The novel coronavirus COVID-19 brings up a host of concerns for employers as you focus on keeping employees safe and business on track. Not to be forgotten are the laws that may be implicated as the situation develops.
Under the Americans with Disabilities Act (ADA), an employer’s ability to make disability-related inquiries or require medical examinations is analyzed in three stages:
Preoffer. At this stage, the ADA prohibits all disability-related inquiries and medical exams, even if they are related to the job.
Postoffer. At this stage (after an applicant is given a conditional job offer but before starting work), an employer may make disability-related inquiries and conduct medical exams, regardless of whether they are related to the job, as long as it does so for all entering employees in the same job category.
Employment. After employment begins, an employer may make disability-related inquiries and require medical exams only if they are job-related and consistent with business necessity, which includes circumstances where an employee poses a direct threat because of a medical condition.
A direct threat involves a significant risk of substantial harm to the health or safety of the individual or others in the workplace, which can’t be eliminated by reasonable accommodation. Whether a virus like COVID-19 rises to the level of a direct threat depends on the severity of the illness, which is to be gauged by the latest information from the U.S. Centers for Disease Control and Prevention (CDC) or other governmental health assessments.
It’s worth noting that the ADA requires reasonable accommodations for individuals with disabilities during a pandemic—and the World Health Organization announced on March 11, 2020, that it considered the coronavirus a global pandemic.
According to the Equal Employment Opportunity Commission (EEOC), when preparing for a possible pandemic, you cannot ask employees to disclose if they have a compromised immune system or chronic health condition that may make them more susceptible to the virus before a direct threat (i.e., a pandemic) occurs.

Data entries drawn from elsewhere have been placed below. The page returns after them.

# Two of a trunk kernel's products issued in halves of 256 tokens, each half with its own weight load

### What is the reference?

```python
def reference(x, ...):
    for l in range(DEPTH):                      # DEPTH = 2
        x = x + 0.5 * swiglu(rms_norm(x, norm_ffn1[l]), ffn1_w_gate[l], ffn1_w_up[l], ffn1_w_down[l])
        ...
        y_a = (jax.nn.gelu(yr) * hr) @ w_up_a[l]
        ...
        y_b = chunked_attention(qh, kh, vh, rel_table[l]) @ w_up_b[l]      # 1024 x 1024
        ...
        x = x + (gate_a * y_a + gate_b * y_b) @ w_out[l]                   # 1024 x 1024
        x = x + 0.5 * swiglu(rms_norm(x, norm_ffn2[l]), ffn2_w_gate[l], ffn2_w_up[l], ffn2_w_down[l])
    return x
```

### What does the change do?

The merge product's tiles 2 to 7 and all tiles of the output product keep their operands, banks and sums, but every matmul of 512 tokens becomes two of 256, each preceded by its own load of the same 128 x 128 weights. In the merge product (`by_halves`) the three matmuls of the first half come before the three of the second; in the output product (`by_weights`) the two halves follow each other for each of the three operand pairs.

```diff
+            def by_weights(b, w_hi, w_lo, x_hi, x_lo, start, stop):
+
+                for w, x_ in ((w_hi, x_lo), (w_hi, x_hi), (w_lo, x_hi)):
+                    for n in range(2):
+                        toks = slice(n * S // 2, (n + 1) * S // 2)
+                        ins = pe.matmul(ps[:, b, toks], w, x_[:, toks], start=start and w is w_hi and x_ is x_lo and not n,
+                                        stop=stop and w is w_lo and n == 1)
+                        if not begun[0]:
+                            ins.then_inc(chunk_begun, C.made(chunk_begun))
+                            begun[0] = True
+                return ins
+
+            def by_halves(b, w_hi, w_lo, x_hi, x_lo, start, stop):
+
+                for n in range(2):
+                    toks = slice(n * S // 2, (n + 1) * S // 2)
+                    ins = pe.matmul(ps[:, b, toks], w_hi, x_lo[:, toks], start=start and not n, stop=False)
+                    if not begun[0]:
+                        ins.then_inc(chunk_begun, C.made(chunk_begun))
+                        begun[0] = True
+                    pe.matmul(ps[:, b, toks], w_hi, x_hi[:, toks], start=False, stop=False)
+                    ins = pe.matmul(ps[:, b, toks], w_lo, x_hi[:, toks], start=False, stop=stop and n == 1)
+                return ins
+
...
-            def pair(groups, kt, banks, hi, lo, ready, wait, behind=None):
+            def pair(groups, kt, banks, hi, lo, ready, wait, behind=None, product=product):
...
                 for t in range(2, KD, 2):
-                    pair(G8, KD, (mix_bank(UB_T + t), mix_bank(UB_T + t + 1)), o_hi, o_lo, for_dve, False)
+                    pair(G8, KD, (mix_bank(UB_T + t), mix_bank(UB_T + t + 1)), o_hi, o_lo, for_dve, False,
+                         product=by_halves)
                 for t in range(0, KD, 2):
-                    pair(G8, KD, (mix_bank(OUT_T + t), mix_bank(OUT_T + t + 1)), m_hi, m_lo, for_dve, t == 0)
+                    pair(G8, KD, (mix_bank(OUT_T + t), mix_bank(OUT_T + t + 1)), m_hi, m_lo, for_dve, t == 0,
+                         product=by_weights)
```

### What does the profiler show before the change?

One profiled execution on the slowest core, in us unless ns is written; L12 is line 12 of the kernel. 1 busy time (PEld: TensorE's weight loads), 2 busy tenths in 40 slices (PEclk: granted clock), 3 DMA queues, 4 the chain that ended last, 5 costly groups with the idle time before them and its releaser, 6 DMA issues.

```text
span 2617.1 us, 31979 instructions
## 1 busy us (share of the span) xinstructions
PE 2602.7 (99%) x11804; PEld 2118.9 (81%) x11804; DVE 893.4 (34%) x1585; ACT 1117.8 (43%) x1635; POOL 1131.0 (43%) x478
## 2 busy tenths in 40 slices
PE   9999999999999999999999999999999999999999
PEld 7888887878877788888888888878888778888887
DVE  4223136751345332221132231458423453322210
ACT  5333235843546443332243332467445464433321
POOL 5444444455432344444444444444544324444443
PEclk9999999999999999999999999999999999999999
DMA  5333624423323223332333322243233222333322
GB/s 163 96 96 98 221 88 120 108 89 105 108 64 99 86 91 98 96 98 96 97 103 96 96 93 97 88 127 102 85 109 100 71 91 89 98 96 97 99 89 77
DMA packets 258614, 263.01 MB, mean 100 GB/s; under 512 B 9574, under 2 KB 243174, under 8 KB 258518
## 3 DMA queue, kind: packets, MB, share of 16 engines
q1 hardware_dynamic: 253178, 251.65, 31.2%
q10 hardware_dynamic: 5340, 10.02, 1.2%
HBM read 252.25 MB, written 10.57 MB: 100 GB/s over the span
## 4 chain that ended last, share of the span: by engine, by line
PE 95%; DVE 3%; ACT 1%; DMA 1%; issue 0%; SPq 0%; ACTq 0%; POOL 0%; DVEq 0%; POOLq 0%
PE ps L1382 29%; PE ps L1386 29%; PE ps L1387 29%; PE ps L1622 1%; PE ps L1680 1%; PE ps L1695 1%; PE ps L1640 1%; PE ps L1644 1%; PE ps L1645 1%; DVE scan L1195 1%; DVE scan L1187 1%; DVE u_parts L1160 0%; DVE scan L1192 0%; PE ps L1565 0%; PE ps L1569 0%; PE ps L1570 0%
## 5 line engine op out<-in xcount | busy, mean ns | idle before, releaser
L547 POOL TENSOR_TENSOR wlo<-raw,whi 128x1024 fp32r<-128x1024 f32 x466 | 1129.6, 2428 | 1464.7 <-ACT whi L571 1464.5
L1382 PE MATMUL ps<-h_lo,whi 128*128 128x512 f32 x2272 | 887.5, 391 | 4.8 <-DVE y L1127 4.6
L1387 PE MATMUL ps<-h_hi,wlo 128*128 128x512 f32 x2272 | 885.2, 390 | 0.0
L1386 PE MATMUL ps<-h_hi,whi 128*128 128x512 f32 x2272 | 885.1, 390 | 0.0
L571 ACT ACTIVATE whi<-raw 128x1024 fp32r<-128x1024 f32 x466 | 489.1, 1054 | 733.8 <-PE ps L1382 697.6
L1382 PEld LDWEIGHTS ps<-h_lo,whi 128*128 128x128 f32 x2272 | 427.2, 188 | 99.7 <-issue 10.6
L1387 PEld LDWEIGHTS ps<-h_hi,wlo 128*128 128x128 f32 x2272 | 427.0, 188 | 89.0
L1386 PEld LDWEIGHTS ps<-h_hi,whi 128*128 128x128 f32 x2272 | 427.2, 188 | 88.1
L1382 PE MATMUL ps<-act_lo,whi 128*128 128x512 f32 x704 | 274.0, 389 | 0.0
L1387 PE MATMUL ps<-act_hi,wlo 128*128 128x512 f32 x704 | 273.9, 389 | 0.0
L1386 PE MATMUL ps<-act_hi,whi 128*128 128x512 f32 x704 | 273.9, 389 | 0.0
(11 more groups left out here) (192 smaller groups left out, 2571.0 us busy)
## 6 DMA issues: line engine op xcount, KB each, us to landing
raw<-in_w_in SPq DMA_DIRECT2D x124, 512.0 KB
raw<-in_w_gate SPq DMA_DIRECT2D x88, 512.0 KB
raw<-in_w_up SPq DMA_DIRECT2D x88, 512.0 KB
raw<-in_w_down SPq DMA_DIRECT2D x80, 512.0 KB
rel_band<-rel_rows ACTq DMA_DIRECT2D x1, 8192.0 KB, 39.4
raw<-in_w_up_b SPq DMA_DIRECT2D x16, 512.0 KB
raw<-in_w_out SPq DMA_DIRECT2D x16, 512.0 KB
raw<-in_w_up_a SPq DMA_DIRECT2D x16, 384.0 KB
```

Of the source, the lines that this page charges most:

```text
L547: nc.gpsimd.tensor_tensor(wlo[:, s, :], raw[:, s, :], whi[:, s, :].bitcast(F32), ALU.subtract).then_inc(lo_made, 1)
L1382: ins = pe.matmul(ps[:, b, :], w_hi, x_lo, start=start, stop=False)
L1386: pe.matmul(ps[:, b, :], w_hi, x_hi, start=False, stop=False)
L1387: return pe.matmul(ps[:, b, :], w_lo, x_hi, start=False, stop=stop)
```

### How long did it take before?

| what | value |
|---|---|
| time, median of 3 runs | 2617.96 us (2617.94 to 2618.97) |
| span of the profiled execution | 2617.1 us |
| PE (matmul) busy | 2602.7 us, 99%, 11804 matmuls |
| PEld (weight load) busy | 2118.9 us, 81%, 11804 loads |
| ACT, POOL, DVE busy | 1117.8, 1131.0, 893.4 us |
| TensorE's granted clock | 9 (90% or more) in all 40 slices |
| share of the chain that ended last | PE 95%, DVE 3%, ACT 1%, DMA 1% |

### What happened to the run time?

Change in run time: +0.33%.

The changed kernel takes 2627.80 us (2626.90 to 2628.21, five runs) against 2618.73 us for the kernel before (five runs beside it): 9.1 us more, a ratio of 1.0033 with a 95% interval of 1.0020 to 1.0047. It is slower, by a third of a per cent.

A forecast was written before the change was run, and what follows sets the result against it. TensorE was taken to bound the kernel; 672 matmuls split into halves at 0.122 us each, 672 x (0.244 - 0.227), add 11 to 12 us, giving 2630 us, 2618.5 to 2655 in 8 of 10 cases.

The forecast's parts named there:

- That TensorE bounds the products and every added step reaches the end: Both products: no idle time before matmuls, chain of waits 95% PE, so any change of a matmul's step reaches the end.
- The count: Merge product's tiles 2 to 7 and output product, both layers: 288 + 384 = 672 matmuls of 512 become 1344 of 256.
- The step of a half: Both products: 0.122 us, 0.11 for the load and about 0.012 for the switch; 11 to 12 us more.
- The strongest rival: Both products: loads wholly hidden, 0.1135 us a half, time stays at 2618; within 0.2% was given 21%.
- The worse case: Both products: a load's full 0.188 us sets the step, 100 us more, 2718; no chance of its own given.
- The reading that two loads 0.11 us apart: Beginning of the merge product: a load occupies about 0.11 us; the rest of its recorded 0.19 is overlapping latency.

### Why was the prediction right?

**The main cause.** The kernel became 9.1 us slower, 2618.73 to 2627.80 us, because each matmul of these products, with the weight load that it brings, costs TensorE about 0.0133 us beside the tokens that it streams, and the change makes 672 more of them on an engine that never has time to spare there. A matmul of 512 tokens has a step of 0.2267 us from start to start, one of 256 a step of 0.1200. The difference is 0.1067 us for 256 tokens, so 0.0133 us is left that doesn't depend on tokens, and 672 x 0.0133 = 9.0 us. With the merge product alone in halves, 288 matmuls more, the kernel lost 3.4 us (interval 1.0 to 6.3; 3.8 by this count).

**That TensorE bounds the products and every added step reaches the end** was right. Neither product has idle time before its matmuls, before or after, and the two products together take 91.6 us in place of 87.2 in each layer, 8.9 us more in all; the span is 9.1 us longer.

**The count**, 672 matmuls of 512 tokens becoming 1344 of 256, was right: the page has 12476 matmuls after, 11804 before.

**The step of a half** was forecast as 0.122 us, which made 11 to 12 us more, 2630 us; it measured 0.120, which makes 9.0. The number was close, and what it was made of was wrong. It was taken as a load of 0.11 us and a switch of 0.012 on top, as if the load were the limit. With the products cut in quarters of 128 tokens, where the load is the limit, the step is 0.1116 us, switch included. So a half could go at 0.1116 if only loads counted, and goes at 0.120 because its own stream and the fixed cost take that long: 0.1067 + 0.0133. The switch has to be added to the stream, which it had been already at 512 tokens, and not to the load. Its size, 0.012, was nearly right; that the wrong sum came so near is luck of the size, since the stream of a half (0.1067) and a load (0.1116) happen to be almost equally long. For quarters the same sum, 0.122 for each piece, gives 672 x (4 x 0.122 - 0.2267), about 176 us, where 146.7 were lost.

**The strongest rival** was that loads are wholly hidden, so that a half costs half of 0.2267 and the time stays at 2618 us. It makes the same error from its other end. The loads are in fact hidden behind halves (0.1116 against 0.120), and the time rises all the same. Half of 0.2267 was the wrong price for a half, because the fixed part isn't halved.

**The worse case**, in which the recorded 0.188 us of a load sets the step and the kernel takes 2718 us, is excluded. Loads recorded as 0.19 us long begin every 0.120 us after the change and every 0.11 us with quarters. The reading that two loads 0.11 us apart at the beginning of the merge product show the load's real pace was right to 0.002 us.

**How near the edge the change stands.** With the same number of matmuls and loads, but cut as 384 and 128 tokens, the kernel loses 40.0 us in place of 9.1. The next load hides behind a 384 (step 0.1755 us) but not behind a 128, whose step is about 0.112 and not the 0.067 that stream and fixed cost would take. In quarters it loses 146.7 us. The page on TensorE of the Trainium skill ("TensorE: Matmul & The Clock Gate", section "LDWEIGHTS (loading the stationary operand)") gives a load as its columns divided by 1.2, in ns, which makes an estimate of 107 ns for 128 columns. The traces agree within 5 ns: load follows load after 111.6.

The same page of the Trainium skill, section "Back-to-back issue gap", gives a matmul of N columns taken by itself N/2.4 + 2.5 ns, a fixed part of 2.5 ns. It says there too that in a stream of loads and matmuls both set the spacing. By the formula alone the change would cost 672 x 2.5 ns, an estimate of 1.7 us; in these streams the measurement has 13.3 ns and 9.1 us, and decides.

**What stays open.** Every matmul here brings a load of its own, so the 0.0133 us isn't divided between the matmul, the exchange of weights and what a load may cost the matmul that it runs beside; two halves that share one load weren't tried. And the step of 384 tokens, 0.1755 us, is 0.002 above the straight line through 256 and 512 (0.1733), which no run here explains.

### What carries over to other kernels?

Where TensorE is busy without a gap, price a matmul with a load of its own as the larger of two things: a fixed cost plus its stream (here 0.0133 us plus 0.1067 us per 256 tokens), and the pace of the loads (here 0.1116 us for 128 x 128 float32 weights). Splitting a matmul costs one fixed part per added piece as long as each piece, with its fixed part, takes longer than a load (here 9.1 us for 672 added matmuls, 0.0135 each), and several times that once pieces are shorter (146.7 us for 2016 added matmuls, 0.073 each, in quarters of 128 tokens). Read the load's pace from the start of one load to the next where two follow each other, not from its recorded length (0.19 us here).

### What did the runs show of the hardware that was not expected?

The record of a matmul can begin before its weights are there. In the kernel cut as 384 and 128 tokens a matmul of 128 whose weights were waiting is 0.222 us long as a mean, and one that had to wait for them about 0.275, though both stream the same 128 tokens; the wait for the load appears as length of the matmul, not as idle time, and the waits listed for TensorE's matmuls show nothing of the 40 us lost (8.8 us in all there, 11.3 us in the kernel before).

Instead, to determine who is most likely to be absent during a pandemic, employers can issue nondisability-related yes-or-no inquiries to employees to determine nonmedical reasons for absences, e.g., those absences related to child care, care for other dependents, and reliance on public transportation.
Also, you can require newly hired employees to have a postoffer medical exam to determine their health status, provided you implement the same requirement for all employees in the same job category.
Actions Acceptable During a Pandemic
During a pandemic, employers can:
- Send employees home if they display coronavirus-like symptoms (fever, cough, shortness of breath).
- Ask employees if they are experiencing symptoms, provided the information is kept confidential.
- Measure an employee’s temperature if the employee is displaying severe symptoms or if the pandemic is widespread in the community where the individual becomes ill. Note that in nonpandemic situations, measuring temperature constitutes a medical exam.
- Require, based on CDC or other public health recommendations, that employees who recently traveled to certain locations remain home for several days after to be sure they’re clear of symptoms before returning to work. The CDC has said COVID-19 symptoms can present between 2 and 14 days after a person comes in contact with the virus.
- Encourage or require employees to telework as an infection-control strategy. Telework also may be a reasonable accommodation.
- Require employees to wear appropriate personal protective equipment (PPE), such as gloves, to reduce transmission of the virus provided that any employee who needs an accommodation for such PPE receives the accommodation, absent undue hardship.
Employers cannot require employees to take a COVID-19 vaccine if one becomes available, but the use of any available vaccines can be encouraged.
Employers also can require certification of the illness by the employee’s healthcare provider, as well as certification that the individual is medically able to return to work in accordance with applicable policies and the ADA.
Absences resulting from an employee’s serious health condition are protected under the Family and Medical Leave Act (FMLA), which entitles an eligible employee to take up to 12 weeks of unpaid leave.
COVID-19 likely would constitute a serious health condition that is protected by the FMLA if an employee or family member is hospitalized because of the condition or otherwise incapacitated for more than 3 consecutive calendar days and receives continuing treatment by a healthcare provider as defined in the regulations.
You can require a healthcare provider’s certification of the illness as well as certification that the employee is medically able to return to work.
Remember, the Families First Coronavirus Response Act (FFCRA)—a measure that provides both paid sick leave and paid family and medical leave for workers affected by the COVID-19 pandemic—recently went into effect.
The rule, which will be in effect through December 31, outlines how both workers and employers will benefit from the Emergency Paid Sick Leave Act and the Emergency Family and Medical Leave Expansion Act, both part of the FFCRA. To learn more about the FFCRA, click here.
Although COVID-19 presents many challenges, employers must familiarize themselves with the laws the disease is likely to trigger and seek legal assistance when questions arise.